Since the last couple of years, I was constantly reminding myself to put all the titles, authors and ISBN of my library in a database so that I could say to my insurances: there is a the list of books I had prior this thing that happen in my apartment that destroyed all of them. Considering the time that it would have taken, I always pushed this work for later.
Then recently this thought restarted the haunt me, so I asked to my girlfriend: would you like to do this for me before we move to the other apartment? So naturally, she said yes 🙂 So I explained her how we would proceed to save some time and to archive the maximum number of information about these books.
I told her: “take this laptop and open FireFox. You notice the small “Z” icon in the lower right corner of the screen? This is Zotero; this software will save you much time to get the work done.” Naturally, she was dubious.
So I told her to go to Amazon.com, to get the ISBN of each book, to get to the Amazon web page of the book, and to click on the Zotero icon to save the information about the book. So, in 2 clicks, we were saving all the information describing each book: its title, its authors, its ISBN, its publisher, etc. It was taking about 30 seconds per book.
With that procedure, we archived all the information about the books in my library in about 5 hours.
Then I told me: fantastic, now I even have all this information in RDF, thanks to Zotero! I had to do something with that, so I put the Zotero RDF exportation file into a Virtuoso triple store. In less than a minute I had all the information about my books inside a triples store, ready to be queried with SPARQL.
Querying and browsing my book library
- There is the list of the books of my library and their authors. You will notice a “book_uri” and a “author_uri” column. By using these columns, you will be able to browse information about each book and about each author of the list. The only thing you have to do is clicking on the “link”, then a contextual window will appear and then you click on the “Explore” link. That way, you can browse information about each resource. If you want to come back to the previous window (results), you only have to click on the “small-left-array” in the top of the page.
- There is the list of books and their publisher.
- My library is composed of 115902 pages. This query is possible thanks to the aggregates capabilities of Virtuoso’s SPARQL parser.
Linking books authors’ quotes to each book of the library
Then I wanted to know what the authors that wrote the books in my library already said. So I took the QuotationsBook.com quotes database and I linked it to the information I have about my library.
It is why you can read some quotes of Nietzsche at that web page. (note that I created the totally random “foaf:quote” property to add the quotes into the Zotero’s author resource)
Getting more information about the authors
Then, I needed to get more information about the authors I read. To get that additional information, I linked the information I have about the authors in the library with the dbpedia (rdf version of wikipedia) database.

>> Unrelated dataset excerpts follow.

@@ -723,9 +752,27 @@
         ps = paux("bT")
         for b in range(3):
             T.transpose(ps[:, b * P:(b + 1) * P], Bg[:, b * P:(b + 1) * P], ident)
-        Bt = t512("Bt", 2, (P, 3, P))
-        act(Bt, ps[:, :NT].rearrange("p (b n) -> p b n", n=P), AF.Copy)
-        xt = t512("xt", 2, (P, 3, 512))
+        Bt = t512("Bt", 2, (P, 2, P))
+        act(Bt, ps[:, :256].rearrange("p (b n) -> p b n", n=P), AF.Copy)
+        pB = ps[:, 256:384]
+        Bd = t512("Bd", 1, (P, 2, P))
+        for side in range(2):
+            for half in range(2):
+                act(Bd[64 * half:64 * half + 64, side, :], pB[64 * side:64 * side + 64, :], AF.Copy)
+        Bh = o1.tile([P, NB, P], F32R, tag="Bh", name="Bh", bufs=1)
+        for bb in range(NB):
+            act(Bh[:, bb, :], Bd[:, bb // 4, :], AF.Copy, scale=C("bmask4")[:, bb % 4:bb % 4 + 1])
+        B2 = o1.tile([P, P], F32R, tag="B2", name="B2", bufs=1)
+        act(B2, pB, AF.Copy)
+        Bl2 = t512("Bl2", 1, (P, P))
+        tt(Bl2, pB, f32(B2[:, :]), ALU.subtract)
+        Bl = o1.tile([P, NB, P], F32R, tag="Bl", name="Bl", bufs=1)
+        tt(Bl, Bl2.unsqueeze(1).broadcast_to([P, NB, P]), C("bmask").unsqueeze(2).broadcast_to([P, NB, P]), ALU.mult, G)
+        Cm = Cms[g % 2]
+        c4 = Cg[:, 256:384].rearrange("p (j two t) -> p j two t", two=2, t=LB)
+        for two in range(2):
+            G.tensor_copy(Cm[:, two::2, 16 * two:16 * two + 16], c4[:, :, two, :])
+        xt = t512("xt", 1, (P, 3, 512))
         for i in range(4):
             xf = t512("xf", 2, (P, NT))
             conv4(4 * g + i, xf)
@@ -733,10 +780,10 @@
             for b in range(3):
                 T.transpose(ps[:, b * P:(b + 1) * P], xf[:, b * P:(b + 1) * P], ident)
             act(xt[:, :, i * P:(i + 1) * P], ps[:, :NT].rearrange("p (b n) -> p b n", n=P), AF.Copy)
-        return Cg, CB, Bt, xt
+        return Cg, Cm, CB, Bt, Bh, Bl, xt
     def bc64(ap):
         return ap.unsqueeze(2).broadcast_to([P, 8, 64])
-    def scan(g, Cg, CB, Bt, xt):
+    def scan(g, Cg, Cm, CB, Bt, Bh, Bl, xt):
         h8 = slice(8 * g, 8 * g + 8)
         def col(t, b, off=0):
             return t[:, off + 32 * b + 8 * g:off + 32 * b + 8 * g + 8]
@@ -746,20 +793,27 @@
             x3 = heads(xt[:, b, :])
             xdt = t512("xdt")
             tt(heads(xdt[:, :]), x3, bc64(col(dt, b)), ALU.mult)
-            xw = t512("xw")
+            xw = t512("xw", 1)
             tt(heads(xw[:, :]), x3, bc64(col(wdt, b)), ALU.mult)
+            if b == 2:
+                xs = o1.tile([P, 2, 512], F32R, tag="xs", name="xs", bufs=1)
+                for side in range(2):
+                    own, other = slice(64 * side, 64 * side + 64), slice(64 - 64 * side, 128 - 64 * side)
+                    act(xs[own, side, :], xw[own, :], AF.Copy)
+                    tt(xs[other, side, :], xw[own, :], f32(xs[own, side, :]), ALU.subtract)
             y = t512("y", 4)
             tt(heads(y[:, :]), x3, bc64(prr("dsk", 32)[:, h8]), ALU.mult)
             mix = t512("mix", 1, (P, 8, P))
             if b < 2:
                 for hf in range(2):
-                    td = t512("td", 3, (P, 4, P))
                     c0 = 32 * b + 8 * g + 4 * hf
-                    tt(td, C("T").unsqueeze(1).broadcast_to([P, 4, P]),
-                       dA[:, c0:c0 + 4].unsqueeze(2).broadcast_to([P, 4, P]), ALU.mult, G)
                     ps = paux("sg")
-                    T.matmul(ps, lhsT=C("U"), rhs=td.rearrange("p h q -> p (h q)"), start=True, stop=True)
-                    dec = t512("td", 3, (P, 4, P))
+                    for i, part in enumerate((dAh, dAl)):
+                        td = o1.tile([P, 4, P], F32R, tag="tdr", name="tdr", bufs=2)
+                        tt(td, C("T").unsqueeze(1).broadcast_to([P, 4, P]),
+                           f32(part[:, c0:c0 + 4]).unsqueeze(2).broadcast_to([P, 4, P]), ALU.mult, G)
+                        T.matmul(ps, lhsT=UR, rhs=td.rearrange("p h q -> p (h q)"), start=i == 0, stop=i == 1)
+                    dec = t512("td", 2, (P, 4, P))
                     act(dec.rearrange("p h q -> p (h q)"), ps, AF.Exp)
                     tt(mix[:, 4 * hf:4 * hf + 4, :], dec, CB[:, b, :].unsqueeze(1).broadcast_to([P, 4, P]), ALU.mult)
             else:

The result is quite impressive. Go to the books/authors page. Then, click on the Nietzsches’s URI (rdf:#$kajXe; it’s the first line in the result table). Then click on the “Explore” link once the contextual window appears. From there, you will see a “sameAs” property, so click on the http://dbpedia.org… link. Then click on the “Get Data Set (Dereference)” link once the contextual window appears. That is it; you get all the information, available on Wikipedia, related to this author in my library.
Then, I know that Nietzsche is born 1844 and died in 1900, etc. So now, I can browse this new and enhanced dataset to know facts about authors I read in the past.
The idea here is to say that the author described by Zotero (in the exportation RDF file created by the software) is the same as the one in dbpedia. So, knowing that the entity defined in Zotero is the same as the one defined in dbpedia, tell us that the facts about the first and the later are true for both entities (because the reality is that both entities (different URIs) are the same).
From there, we can think about integrating the current data with any other type of datasets. One of them could be a geographical dataset such as Geonames.org.
In fact, we know that Nietzsche is death in the city of Weinar. So, if we link the goenames dataset with the dbpedia dataset (it is supposed to be done, but it seems that some things changed in the dbpedia dataset and that the links are no longer available; anyway, it can easily be done), we could have much more information about the place where Nietzsche is dead.
So, as you can see, in a couple of hours, I have been able to digitalize my library. Then, I have been able to get quotes by the author of each of my book. Then, I have also been able to get more information about each author I read.
This is really fantastic. That way, I only have to browse this new dataset to find new facts about authors and books that I didn’t know before, and that would have took me days to find (for my entire library). Thanks to the semantic web, everything has been possible in only a couple of hours.
We could push the experience even further and displaying on a map where the authors of my books are born. So, I could find where most of the authors I read in my life are born. Do I mostly read books wrote in Europe, United-States or Canada? Where a part of my knowledge came from? From where part of the World I have been influenced? Etc.